---------- Information supplied ----------

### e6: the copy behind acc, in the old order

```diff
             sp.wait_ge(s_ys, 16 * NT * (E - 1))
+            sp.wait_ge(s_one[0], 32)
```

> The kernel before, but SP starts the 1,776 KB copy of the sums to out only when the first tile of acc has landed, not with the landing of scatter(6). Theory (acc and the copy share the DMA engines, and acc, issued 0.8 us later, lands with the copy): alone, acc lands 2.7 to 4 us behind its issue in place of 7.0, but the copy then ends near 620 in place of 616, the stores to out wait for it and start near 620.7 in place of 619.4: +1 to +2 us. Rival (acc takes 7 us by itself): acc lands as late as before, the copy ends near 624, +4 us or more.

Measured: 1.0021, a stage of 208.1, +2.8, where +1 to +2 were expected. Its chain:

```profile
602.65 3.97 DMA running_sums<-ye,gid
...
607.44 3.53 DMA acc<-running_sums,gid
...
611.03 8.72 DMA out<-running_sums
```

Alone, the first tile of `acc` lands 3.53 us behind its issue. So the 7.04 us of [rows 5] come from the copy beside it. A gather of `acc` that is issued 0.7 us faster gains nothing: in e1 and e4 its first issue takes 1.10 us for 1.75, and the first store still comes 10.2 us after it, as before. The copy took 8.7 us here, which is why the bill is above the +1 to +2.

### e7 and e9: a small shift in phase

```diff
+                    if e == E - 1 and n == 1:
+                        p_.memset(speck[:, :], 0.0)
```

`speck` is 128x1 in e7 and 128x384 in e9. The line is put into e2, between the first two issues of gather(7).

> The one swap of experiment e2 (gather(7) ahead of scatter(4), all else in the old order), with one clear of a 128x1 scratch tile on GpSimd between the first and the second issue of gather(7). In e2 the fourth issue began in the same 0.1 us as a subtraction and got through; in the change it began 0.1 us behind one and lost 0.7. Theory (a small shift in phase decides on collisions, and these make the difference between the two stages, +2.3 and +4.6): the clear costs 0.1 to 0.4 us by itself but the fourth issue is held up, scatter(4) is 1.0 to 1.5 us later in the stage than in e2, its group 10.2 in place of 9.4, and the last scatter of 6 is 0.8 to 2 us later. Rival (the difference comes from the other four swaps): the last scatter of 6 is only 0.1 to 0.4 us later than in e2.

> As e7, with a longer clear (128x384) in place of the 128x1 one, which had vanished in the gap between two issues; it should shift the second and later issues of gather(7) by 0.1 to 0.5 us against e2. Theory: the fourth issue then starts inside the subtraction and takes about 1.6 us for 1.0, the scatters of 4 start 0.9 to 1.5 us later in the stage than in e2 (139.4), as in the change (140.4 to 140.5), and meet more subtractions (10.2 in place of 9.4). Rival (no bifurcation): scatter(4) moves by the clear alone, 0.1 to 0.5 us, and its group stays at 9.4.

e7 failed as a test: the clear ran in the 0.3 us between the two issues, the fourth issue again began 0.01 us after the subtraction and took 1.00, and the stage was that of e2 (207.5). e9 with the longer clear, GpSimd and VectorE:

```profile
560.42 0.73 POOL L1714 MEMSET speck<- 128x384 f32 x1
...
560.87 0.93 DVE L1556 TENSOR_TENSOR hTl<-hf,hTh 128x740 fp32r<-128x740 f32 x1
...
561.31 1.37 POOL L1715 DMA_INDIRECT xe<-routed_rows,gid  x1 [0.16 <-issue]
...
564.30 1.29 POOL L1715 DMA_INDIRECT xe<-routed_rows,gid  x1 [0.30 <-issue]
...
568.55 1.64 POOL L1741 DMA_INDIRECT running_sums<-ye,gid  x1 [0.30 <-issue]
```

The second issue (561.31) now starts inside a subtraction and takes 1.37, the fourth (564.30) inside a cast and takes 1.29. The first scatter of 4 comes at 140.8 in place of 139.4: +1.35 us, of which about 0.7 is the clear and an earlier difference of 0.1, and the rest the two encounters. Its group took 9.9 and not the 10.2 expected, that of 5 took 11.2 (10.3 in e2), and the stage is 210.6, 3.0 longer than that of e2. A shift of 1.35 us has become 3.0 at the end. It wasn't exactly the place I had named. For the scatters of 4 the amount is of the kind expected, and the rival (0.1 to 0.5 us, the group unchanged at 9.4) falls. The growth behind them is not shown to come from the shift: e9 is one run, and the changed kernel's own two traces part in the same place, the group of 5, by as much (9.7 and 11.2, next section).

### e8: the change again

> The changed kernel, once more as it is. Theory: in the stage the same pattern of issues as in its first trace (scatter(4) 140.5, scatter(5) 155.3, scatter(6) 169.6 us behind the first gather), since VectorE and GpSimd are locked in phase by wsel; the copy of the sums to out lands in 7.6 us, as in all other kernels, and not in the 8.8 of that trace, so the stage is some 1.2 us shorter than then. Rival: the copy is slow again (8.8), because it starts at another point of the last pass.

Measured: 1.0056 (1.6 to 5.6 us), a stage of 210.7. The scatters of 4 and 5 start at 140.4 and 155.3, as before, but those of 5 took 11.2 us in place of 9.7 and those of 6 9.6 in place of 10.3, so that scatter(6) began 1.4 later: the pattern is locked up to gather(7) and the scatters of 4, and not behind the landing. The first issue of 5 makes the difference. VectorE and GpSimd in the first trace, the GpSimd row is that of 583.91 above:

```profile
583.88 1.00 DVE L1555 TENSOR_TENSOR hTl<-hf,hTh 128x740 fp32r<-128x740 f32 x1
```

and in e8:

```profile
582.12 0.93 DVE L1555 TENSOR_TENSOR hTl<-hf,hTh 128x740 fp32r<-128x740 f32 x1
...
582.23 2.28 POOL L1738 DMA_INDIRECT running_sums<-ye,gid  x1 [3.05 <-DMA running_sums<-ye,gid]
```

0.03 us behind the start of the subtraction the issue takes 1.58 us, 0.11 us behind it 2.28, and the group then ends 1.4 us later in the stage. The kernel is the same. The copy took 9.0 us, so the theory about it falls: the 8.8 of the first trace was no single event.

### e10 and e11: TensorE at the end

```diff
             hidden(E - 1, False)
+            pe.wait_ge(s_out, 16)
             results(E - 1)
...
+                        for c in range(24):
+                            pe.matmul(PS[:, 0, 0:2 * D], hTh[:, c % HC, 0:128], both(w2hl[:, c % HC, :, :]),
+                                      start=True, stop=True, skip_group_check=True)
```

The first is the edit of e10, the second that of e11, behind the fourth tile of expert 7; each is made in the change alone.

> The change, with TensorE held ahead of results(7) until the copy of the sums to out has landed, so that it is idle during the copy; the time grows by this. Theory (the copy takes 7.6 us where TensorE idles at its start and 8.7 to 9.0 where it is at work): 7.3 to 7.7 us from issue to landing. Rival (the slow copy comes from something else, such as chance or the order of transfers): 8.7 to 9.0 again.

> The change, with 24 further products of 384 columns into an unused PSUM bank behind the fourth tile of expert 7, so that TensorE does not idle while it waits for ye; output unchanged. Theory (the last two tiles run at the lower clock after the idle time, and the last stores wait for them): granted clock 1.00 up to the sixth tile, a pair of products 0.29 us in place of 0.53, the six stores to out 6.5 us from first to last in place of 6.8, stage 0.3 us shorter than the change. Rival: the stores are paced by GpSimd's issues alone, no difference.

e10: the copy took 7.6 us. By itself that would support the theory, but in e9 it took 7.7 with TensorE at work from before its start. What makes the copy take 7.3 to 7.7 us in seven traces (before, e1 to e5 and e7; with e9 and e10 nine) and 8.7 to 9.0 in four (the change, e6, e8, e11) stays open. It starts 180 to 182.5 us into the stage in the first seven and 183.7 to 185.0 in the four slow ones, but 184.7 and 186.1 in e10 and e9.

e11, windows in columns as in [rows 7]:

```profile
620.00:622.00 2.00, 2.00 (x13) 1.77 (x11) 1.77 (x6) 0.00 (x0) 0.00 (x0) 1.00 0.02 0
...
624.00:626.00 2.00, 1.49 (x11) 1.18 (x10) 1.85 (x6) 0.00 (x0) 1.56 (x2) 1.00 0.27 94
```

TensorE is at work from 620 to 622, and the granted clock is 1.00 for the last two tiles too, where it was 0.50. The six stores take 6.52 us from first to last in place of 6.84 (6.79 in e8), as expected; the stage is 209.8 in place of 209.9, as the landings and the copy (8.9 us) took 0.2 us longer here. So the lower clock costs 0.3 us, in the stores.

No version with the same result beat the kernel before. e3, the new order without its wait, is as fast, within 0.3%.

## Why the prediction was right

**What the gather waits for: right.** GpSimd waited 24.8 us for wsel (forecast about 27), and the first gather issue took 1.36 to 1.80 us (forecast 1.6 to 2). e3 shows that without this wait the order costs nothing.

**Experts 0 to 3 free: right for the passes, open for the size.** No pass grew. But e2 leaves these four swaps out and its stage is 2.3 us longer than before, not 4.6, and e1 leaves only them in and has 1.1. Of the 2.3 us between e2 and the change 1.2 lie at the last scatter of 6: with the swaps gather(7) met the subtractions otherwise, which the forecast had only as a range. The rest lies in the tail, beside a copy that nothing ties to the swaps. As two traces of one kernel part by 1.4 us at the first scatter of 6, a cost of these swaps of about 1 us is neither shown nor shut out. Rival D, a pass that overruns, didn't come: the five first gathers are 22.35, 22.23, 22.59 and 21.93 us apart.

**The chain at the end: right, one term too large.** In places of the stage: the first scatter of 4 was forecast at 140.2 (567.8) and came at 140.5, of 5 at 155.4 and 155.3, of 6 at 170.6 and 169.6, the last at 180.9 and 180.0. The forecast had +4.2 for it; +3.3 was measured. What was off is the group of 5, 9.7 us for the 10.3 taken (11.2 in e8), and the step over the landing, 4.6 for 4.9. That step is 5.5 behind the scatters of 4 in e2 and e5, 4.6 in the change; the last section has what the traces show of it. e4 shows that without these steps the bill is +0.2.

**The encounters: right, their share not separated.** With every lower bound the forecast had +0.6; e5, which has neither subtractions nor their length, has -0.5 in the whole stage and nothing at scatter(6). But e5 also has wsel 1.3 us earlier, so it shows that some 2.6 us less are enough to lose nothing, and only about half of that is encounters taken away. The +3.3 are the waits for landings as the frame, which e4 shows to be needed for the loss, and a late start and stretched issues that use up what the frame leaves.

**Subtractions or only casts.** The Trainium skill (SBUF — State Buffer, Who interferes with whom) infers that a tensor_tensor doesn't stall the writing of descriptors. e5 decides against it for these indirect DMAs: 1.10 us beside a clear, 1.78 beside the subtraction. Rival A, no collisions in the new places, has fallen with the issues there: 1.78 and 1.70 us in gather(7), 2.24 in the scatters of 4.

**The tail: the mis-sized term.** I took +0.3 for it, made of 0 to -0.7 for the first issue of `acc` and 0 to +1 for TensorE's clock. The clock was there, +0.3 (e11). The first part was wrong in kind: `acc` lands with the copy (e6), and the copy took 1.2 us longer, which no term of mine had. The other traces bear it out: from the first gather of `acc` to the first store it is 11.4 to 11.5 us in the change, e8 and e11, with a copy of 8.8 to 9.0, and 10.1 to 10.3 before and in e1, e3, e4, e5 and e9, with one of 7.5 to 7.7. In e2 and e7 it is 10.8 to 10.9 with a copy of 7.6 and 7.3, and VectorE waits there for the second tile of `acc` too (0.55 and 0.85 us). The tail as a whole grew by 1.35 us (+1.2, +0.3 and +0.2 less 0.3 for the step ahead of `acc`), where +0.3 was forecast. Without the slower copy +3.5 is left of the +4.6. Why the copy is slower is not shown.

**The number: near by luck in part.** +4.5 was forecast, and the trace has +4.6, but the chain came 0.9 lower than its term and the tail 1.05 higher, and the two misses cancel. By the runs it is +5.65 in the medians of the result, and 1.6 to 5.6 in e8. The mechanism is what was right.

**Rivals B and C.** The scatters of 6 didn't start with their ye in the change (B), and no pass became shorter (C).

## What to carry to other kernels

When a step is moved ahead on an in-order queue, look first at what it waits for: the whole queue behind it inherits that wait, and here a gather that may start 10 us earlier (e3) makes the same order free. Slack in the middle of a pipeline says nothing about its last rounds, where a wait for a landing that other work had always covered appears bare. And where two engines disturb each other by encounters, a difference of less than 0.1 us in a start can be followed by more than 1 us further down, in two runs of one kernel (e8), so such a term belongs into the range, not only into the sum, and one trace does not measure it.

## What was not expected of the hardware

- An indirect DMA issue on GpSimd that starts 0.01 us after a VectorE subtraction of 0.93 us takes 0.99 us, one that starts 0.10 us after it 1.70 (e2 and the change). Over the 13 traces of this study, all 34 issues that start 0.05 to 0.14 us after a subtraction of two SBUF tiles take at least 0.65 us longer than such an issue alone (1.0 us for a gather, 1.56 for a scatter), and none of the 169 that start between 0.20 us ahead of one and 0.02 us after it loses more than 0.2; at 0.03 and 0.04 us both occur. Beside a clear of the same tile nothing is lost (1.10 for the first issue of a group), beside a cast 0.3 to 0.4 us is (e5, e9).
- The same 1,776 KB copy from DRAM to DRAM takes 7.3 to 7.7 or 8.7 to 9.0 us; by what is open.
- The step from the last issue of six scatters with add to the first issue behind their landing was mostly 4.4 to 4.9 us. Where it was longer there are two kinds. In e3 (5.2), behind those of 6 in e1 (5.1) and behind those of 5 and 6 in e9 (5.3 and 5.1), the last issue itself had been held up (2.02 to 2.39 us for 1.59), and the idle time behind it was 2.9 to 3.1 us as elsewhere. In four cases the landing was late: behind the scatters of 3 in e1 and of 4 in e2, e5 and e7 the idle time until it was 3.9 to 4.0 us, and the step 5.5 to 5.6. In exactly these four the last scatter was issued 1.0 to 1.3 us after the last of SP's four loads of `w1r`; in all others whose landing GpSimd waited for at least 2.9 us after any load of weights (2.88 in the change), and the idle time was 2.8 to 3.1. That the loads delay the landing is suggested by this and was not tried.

----------

#### What you are asked to do:
Return a word-for-word copy of the lines above from the one holding "e10: the copy" through the one holding "No version with", with both of them included and nothing besides.

#### Exercise response:
e10: the copy took 7.6 us. By itself that would support the theory, but in e9 it took 7.7 with TensorE at work from before its start. What makes the copy take 7.3 to 7.7 us in seven traces (before, e1 to e5 and e7; with e9 and e10 nine) and 8.7 to 9.0 in four (the change, e6, e8, e11) stays open. It starts 180 to 182.5 us into the stage in the first seven and 183.7 to 185.0 in the four slow ones, but 184.7 and 186.1 in e10 and e9.

e11, windows in columns as in [rows 7]:

```profile
620.00:622.00 2.00, 2.00 (x13) 1.77 (x11) 1.77 (x6) 0.00 (x0) 0.00 (x0) 1.00 0.02 0
...
624.00:626.00 2.00, 1.49 (x11) 1.18 (x10) 1.85 (x6) 0.00 (x0) 1.56 (x2) 1.00 0.27 94
```

TensorE is at work from 620 to 622, and the granted clock is 1.00 for the last two tiles too, where it was 0.50. The six stores take 6.52 us from first to last in place of 6.84 (6.79 in e8), as expected; the stage is 209.8 in place of 209.9, as the landings and the copy (8.9 us) took 0.2 us longer here. So the lower clock costs 0.3 us, in the stores.

No version with the same result beat the kernel before. e3, the new order without its wait, is as fast, within 0.3%.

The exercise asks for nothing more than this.